Whether the ambiguities in the statute are the result of inadequate drafting or of a conscious choice, born of political compromise, to leave issues for the courts to resolve, they must be construed in favor of the defendant. Under either the definition of gambling as proposed by the defendant or that proposed by the plaintiff:
[A]ll provisions of the federal . . . statute are coherent; no provisions are redundant; and the statute is not rendered utterly absurd. From the face of the statute, there is no more reason to think that [one definition is more correct than the other]. Under a long line of our decisions, the tie must go to the defendant.
Santos, 553 U.S. at 514 (plurality op.). In order to constitute an illegal gambling business under the IGBA, as at common law, the business must operate a game that is predominately a game of chance.
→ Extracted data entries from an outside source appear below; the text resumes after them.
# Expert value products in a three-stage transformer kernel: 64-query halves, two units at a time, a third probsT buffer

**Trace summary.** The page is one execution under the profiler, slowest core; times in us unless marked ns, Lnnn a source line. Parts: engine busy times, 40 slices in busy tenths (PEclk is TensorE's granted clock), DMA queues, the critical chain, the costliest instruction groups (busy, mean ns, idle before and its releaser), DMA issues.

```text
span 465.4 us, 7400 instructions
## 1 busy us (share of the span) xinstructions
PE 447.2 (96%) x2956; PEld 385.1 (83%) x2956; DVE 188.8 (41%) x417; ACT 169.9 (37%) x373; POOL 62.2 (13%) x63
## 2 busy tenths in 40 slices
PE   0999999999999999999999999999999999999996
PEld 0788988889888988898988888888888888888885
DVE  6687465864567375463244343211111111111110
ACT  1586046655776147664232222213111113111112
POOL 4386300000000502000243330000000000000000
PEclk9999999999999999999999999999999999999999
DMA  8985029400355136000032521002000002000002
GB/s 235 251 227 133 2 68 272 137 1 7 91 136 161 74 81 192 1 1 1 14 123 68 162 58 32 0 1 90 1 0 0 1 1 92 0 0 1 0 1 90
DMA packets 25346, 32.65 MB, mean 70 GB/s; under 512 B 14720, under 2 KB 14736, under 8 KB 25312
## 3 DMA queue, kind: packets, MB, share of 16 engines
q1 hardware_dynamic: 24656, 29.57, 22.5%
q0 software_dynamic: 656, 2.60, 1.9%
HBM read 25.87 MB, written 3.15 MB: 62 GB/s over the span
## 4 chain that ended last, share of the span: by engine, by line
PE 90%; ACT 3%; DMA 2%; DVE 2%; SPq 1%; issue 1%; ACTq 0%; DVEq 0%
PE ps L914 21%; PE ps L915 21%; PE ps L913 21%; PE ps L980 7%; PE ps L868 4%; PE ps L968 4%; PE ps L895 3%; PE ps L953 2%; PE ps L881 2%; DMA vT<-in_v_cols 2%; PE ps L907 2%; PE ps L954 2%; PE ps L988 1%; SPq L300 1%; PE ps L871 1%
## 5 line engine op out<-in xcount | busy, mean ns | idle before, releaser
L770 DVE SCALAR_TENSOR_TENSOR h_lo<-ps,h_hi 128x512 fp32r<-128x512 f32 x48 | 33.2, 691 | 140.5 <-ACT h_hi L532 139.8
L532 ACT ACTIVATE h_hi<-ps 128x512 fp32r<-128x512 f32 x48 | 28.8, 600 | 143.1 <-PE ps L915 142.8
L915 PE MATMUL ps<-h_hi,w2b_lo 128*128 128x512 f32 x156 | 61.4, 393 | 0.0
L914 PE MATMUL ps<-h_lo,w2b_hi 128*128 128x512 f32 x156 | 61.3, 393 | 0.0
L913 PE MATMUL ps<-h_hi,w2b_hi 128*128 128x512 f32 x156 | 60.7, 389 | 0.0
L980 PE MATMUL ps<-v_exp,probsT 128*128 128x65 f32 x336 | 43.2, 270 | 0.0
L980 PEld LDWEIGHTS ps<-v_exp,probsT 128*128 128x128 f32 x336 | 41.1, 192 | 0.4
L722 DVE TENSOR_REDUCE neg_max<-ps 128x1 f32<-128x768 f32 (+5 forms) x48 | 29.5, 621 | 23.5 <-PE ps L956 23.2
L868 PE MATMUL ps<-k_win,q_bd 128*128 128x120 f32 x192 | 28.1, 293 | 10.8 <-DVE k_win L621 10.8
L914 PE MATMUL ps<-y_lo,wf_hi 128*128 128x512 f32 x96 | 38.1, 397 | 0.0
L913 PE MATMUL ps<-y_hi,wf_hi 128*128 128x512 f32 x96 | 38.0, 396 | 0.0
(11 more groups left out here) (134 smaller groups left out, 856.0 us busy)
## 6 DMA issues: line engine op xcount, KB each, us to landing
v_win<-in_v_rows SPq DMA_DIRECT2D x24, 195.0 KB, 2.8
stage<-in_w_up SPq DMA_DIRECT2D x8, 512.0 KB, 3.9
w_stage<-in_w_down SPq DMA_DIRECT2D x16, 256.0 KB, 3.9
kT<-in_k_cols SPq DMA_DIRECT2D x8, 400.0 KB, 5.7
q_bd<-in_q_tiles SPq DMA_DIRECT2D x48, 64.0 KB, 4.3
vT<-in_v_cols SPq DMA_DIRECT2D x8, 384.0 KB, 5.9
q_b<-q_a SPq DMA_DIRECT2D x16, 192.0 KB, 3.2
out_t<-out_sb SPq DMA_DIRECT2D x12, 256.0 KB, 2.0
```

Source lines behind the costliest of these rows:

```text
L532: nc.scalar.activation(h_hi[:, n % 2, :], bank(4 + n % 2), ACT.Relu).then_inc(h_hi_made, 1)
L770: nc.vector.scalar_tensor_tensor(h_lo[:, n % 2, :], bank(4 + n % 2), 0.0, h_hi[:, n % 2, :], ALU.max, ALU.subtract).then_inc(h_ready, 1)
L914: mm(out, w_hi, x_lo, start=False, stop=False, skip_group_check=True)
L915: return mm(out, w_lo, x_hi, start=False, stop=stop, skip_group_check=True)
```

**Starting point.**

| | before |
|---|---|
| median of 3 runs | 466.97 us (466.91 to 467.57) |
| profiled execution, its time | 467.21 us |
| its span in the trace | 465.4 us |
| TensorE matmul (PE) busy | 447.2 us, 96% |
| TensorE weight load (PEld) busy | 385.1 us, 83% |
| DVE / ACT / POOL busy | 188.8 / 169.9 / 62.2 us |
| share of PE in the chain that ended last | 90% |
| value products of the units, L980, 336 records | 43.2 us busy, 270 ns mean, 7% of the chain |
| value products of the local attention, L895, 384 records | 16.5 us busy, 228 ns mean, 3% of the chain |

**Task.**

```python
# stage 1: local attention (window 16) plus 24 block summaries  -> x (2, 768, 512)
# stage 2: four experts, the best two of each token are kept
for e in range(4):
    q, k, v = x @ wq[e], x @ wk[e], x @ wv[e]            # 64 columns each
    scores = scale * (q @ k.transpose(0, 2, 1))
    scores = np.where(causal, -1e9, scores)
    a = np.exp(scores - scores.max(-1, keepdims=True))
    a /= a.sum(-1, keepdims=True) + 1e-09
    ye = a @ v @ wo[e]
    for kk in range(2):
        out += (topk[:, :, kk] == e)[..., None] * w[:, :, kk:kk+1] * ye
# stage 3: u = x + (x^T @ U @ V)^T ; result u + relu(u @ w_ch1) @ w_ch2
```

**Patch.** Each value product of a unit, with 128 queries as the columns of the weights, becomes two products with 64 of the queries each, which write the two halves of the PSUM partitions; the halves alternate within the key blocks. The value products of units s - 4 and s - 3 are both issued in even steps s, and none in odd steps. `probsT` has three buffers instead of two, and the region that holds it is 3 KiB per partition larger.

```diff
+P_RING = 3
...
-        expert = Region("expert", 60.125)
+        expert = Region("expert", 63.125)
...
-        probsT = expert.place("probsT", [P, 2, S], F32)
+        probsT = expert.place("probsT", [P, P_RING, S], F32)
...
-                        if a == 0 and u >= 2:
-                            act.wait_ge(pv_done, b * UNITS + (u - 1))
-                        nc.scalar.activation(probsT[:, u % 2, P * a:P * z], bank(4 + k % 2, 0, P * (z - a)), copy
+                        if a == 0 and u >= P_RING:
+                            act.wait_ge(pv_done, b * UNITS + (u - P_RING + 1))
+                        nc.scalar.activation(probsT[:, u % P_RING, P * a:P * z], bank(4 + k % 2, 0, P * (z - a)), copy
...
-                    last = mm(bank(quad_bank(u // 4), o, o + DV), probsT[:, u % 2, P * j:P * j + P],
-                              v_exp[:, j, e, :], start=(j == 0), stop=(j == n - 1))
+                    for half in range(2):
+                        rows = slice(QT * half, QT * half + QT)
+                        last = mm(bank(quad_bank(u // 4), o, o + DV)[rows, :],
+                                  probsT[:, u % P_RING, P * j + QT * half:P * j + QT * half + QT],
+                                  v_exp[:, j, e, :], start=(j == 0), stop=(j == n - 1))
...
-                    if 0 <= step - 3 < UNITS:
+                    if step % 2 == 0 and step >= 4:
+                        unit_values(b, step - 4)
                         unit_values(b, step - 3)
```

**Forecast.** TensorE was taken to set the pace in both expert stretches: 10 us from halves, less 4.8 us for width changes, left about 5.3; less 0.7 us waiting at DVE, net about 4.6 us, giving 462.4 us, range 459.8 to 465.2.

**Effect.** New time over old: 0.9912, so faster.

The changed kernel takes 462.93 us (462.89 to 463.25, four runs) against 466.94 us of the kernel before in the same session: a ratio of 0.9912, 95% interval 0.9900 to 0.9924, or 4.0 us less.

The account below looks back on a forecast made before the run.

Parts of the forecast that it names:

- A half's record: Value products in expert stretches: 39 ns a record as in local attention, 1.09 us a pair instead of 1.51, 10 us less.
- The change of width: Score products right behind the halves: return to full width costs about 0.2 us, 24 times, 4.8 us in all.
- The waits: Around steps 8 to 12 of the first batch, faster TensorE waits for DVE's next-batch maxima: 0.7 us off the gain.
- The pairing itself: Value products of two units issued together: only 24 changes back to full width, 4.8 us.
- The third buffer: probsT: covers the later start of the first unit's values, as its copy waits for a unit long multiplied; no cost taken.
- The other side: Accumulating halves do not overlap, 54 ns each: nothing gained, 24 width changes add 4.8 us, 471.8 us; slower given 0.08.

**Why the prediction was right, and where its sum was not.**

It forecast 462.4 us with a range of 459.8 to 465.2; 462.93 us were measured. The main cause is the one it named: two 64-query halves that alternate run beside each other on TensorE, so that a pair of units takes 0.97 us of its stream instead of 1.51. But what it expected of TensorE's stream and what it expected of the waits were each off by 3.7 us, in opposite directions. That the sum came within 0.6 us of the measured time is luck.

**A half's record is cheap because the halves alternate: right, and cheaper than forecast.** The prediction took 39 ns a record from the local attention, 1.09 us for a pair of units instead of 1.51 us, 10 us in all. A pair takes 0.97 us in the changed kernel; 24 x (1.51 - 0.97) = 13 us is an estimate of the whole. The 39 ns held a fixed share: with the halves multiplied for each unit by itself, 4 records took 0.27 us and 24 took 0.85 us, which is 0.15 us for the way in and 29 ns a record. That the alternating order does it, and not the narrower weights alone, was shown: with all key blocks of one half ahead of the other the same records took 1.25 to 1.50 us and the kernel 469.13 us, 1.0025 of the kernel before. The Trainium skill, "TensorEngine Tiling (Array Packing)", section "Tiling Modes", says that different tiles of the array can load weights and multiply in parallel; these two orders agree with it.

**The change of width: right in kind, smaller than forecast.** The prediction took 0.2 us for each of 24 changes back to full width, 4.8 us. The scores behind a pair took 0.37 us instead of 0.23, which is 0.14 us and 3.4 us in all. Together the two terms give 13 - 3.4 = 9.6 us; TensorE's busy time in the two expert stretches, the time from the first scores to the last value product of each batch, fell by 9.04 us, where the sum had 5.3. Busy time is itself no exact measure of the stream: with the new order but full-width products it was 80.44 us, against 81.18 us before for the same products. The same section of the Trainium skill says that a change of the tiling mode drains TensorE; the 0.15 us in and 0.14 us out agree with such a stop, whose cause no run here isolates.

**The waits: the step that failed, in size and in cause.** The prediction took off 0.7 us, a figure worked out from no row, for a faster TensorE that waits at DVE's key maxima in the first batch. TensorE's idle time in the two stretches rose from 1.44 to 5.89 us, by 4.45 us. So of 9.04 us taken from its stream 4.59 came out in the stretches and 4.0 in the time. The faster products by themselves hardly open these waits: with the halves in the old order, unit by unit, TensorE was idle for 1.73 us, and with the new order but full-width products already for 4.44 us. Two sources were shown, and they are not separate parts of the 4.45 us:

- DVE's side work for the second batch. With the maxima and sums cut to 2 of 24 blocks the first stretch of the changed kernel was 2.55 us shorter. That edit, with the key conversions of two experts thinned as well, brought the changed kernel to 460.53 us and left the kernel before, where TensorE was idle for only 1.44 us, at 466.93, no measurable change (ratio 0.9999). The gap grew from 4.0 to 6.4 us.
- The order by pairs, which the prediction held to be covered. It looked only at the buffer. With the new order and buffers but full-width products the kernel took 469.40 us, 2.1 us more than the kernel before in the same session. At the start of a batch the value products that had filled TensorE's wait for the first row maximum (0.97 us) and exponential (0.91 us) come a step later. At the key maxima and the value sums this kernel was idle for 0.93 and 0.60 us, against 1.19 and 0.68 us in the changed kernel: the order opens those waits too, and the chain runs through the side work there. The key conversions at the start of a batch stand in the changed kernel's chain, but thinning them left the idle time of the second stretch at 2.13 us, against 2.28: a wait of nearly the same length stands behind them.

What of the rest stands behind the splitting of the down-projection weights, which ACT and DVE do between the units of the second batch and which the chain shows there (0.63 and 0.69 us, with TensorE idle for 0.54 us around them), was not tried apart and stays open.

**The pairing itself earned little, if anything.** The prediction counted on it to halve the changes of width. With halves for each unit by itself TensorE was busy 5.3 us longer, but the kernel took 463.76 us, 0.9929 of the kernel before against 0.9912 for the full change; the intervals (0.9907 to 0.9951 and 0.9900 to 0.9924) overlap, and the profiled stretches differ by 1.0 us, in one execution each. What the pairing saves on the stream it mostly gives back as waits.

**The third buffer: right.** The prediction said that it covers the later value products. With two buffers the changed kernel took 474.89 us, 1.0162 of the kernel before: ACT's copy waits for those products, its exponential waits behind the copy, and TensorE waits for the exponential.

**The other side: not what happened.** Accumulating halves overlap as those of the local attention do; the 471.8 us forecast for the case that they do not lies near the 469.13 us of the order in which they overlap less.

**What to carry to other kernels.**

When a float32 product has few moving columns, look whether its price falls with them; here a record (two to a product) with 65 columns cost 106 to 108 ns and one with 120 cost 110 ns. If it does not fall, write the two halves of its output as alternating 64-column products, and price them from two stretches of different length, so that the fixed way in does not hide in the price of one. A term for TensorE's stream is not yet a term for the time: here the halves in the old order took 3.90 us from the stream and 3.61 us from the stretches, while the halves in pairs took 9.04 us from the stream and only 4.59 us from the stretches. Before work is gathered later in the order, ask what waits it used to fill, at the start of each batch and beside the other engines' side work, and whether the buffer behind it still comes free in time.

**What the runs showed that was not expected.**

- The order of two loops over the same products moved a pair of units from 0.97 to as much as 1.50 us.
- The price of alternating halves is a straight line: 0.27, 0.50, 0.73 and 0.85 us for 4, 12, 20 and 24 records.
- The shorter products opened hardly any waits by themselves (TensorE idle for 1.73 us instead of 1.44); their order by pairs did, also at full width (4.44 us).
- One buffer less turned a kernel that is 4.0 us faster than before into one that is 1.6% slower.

The government must demonstrate that it is more probable than not that poker is predominated by chance rather than skill. It has failed to do so.
The average poker player is not so highly skilled as to take advantage of an advanced player’s techniques and knowledge; yet skill, when sufficiently honed, makes the difference between winning and losing in poker. See Fig. 2-3, supra, and accompanying text. As in bridge, the champions who can consistently demonstrate that skill underlies success in the game are few. Dr. Heeb has shown persuasively that skilled players will predominated over the less skilled in a relatively short time.
The rule of lenity places the burden of proof on the government. It has failed to show that it is more likely than not that chance predominates over skill in poker. Dr. Heeb’s studies and conclusions are found to be accurate and persuasive by this court, which heard andanalyzed all the evidence. Even were the expert testimony to have left the court in a state of equipoise, the rule of lenity requires that it find in favor of the defendant.
Because the poker played on the defendant’s premises is not predominately a game of chance, it is not gambling as defined by the IGBA. That the statute was targeted at limiting the influence of organized crime, and organized crime groups have operated poker games beginning in the years since its passage, does not retroactively change the statute’s scope. “The statute should not be extended . . . simply because it may seem to us that a similar policy applies, or upon the speculation that if the legislature had thought of it, very likely broader words would have been used.” McBoyle, 283 U.S. at 27.
Neither the text of the IGBA nor its legislative history demonstrate that Congress designed the statute to cover all state gambling offenses. Nor does the definition of "gambling" include games, such as poker, which are predominated by skill. The rule of lenity compels a narrow reading of the IGBA, and dismissal of defendant's conviction.